Paul’s task as servant of the gospel is “to make the word of God fully known.” By this Paul means the Word Become Flesh, Jesus, himself; but Paul also means the content of the gospel as in transmittable information, interpretation of the Scriptures, and doctrine that will carry the church forward. We have ample evidence that Paul’s task includes both the Word Incarnate and the Word Written in his understanding of his commissioned duty. For instance, in 1 Corinthians 15: “For I handed on to you as of first importance what I in turn had received: that Christ died for our sins in accordance with the scriptures, and that he was buried, and that he was raised on the third day in accordance with the scriptures . . .” and “For I received from the Lord what I also handed on to you, that the Lord Jesus on the night when he was betrayed took a loaf of bread, . . .” (1 Corinthians 11:23). And one final example, in 2 Timothy 2: “Remind them of this, and warn them before God that they are to avoid wrangling over words, which does no good but only ruins those who are listening.

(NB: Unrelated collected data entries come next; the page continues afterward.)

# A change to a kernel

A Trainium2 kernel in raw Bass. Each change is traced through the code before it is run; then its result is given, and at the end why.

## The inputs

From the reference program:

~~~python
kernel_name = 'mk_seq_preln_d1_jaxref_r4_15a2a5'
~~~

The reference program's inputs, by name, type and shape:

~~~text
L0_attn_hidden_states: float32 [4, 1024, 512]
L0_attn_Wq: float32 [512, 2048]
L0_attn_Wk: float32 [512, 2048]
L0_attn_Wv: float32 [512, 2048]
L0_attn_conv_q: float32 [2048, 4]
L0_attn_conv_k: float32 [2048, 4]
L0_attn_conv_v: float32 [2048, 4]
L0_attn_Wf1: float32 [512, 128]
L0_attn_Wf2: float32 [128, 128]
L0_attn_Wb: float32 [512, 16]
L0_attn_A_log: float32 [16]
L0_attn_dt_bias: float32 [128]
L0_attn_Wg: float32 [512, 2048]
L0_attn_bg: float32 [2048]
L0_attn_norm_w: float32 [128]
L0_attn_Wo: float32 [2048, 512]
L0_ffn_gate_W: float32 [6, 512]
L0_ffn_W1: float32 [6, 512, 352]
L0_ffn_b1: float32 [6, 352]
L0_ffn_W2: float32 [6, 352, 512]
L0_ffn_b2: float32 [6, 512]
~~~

Do your best to present yourself to God as one approved by him, a worker who has no need to be ashamed, rightly explaining the word of truth.” Jesus acknowledged his role as conveying the words of truth given to him by the Father to share with his followers (John 17:8-17). Yes, indeed, God has made know the mystery of the gospel, so that it is hidden no longer!

The Characteristics of the Gospel Servant: Often in Paul’s letters, he writes personally about what it has cost him to proclaim the gospel in a hostile environment. The road has not been easy for him. So perseverance is the first quality of an evangelist. Prophetic faithfulness is evident in Paul’s ministry too, as he is willing to tell things as they are and help people see their need for the Savior. He is a patient teacher. The Colossians know that he spent three years in Ephesus, until he was sure that he had accurately and completely conveyed the truth about God, humanity, and Jesus Christ in order to build a church there. Paul focused on God’s goals rather than any professional career path the world would dictate. He was a great example of downward mobility, demonstrated by his imprisonment at the time of this letter. And finally, Paul would be the first to tell you how necessary it was to be empowered by the Holy Spirit. All these characteristics came into play to fulfill Paul’s purpose. He was always pouring knowledge and wisdom and insight into those he hoped some day to present to God mature in Christ.

For those of us who may not have a clear, institutionally blessed, position in the church from which to minister are nevertheless challenged. Paul didn’t have one, either, but he sought to uncover the mysteries of the gospel to people otherwise wrapped in worldly points of view. We certainly can do that as we go about our business each day. We can believe that our presence in our homes and communities makes a difference. We can act as though what we say is as important as how we live the life, and that the two messages must meet. We must also be prepared for the reality that gospel witness can be costly. Paul had the moral support of the people who had previously received his message and embraced Christ. Do you?